Salah satu opsi yang tengah dibahas adalah kerja sama dengan Ikatan Dokter Indonesia (IDI) Kepulauan Riau guna menghadirkan layanan konsultasi dan pendampingan psikologis bagi pekerja.
"Kami sedang membahas kemungkinan bekerja sama dengan IDI Kepri, termasuk apakah nantinya diperlukan layanan atau klinik khusus untuk membantu pekerja yang mengalami masalah kesehatan mental," ujarnya.
Layanan tersebut diharapkan dapat diakses dengan mudah sehingga pekerja memiliki ruang untuk mendapatkan bantuan saat menghadapi tekanan psikologis.

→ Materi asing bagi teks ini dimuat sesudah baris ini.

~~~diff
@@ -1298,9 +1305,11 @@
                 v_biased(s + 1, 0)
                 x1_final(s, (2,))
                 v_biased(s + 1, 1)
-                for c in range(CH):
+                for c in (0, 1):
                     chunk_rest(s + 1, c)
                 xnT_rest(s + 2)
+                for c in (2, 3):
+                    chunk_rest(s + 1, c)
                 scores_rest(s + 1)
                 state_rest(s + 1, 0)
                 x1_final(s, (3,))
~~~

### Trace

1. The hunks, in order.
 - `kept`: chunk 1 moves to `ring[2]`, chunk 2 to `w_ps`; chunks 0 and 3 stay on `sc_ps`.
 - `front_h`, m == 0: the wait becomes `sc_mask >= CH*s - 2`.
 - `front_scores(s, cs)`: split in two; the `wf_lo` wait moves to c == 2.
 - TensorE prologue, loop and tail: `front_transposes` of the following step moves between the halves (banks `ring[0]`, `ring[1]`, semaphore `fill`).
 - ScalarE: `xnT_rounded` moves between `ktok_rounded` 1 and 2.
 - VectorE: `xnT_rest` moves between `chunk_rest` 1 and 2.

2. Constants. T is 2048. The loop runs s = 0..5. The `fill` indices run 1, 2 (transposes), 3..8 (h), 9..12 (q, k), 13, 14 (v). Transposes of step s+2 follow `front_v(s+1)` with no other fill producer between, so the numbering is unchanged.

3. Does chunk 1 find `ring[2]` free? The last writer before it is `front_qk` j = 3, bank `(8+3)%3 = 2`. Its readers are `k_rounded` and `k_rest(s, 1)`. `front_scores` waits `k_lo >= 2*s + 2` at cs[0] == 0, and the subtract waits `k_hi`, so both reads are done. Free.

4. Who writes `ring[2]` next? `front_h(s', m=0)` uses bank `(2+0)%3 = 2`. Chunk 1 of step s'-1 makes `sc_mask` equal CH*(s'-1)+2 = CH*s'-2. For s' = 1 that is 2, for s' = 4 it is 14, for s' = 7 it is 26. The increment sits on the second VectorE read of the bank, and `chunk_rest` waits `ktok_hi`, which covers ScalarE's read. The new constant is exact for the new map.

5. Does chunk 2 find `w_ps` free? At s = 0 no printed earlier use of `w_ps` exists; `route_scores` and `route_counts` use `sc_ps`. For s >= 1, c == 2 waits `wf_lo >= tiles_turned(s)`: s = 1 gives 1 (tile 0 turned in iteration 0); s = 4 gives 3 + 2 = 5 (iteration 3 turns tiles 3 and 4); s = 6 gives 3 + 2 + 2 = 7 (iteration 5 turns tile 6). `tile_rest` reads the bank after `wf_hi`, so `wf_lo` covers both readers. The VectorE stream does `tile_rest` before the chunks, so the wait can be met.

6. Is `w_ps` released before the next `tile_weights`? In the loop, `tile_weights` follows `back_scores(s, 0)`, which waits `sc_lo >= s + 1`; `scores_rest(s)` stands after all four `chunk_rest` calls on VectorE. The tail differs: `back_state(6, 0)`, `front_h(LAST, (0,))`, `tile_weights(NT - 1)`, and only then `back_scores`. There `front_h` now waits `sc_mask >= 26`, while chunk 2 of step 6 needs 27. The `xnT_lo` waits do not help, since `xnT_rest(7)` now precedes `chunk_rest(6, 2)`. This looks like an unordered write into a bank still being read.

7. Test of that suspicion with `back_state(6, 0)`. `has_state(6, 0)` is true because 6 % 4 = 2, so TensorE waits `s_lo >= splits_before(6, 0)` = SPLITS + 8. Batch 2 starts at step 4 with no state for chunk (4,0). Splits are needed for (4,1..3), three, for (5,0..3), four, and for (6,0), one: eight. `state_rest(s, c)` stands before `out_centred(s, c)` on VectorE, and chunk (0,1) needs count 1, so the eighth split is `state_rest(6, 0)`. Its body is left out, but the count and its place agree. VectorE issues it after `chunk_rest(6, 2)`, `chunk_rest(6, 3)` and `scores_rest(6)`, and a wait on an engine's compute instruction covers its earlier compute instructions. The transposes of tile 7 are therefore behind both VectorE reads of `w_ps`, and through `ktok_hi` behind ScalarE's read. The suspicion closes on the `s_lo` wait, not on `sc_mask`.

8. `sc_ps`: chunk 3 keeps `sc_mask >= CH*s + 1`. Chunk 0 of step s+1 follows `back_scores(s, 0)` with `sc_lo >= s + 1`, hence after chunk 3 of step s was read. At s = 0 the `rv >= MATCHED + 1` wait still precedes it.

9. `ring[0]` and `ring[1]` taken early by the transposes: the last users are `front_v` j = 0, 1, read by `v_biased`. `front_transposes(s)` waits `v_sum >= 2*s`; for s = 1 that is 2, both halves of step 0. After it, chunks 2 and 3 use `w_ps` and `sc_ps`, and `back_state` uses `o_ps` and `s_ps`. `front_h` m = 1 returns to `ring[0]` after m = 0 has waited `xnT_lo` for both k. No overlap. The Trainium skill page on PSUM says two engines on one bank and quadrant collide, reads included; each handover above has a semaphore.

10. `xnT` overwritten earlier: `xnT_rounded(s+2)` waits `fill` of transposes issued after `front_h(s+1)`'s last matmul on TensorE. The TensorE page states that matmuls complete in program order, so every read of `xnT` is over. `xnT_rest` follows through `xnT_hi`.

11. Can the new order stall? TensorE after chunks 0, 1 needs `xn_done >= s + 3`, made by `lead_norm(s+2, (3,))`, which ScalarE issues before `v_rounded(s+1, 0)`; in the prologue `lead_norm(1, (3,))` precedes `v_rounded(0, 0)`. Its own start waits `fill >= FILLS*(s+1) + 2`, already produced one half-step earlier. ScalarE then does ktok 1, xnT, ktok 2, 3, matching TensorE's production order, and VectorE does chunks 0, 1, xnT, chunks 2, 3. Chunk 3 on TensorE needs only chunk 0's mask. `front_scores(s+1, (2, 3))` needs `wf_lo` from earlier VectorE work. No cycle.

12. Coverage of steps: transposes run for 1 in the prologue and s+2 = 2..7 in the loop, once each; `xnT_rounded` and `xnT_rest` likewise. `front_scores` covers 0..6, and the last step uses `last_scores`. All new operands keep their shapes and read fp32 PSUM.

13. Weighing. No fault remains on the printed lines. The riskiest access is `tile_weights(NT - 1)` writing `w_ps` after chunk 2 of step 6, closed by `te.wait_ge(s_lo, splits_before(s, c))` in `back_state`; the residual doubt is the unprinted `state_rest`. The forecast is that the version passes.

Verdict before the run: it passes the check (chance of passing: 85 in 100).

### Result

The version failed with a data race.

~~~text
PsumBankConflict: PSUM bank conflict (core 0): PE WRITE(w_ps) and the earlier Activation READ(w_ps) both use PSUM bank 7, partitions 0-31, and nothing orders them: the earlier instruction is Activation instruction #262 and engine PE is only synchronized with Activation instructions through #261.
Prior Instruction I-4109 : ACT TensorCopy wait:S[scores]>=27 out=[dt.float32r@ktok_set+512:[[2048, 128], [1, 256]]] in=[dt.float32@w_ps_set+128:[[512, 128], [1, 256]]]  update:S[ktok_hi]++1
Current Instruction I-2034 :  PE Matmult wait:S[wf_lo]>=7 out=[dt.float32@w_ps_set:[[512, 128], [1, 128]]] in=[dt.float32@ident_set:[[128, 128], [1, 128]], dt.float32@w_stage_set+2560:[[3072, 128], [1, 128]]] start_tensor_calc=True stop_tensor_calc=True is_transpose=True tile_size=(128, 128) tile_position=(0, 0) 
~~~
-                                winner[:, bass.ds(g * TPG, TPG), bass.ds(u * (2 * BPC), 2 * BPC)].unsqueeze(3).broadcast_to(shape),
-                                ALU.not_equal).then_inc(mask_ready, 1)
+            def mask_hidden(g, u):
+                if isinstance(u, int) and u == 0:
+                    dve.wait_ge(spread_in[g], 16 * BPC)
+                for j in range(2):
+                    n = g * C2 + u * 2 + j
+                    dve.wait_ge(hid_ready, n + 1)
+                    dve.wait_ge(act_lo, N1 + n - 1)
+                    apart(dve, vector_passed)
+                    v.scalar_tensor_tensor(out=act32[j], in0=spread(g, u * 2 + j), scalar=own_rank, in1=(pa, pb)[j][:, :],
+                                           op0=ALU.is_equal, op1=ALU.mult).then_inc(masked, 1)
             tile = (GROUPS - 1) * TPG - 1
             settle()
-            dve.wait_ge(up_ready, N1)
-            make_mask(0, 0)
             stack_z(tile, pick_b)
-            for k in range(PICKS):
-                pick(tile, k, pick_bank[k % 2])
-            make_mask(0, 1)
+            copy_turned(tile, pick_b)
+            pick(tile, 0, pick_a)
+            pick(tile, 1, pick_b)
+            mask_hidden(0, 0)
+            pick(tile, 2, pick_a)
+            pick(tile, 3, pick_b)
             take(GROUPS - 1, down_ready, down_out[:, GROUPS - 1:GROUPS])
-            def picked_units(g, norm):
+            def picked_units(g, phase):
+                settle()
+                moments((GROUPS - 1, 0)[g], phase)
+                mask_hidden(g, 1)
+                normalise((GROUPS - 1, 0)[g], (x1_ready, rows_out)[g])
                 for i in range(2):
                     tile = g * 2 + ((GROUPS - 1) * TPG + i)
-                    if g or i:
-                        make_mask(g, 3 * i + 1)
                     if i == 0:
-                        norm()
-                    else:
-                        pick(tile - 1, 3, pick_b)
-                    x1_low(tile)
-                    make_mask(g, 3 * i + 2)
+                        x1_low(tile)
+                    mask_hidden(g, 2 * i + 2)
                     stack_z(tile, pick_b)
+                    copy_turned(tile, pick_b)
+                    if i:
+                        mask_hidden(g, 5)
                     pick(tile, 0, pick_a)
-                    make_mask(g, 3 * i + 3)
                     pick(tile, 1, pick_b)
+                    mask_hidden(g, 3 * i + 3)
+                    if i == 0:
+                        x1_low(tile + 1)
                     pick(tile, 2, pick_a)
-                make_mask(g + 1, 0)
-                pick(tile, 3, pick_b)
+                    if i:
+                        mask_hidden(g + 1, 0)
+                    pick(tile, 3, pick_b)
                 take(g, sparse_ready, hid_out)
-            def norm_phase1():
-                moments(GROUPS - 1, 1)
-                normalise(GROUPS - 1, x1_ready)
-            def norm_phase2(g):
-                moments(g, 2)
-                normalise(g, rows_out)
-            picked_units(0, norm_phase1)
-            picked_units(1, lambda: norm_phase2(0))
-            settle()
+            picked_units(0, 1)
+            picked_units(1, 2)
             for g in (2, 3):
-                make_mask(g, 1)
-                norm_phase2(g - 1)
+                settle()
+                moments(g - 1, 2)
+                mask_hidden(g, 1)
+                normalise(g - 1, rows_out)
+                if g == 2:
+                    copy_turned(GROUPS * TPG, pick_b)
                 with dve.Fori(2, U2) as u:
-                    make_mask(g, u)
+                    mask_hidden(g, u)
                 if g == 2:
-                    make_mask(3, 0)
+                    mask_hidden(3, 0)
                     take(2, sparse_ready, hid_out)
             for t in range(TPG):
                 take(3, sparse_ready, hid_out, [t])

Diki menegaskan, kesehatan mental yang terjaga akan berdampak langsung terhadap kualitas pekerjaan, produktivitas perusahaan, serta keselamatan di tempat kerja.
"Kalau seseorang mengalami stres berkepanjangan dan kesehatan mentalnya terganggu, tentu hasil kerjanya tidak akan optimal. Karena itu, persoalan ini perlu menjadi perhatian bersama," tegasnya.
Menurut Diki, sejumlah peristiwa yang diduga berkaitan dengan tekanan mental, termasuk kasus pekerja yang mengalami gangguan psikologis hingga melakukan tindakan yang membahayakan diri sendiri, menjadi pengingat pentingnya sistem dukungan kesehatan mental yang lebih kuat.
Untuk itu, Pemprov Kepri berencana menjadikan isu kesehatan mental pekerja sebagai salah satu agenda pembahasan bersama dunia usaha, organisasi profesi, dan instansi terkait guna membangun sistem perlindungan tenaga kerja yang lebih komprehensif. "Kesehatan mental pekerja akan jadi agenda utama kami den dunia usaha," sebut Diki.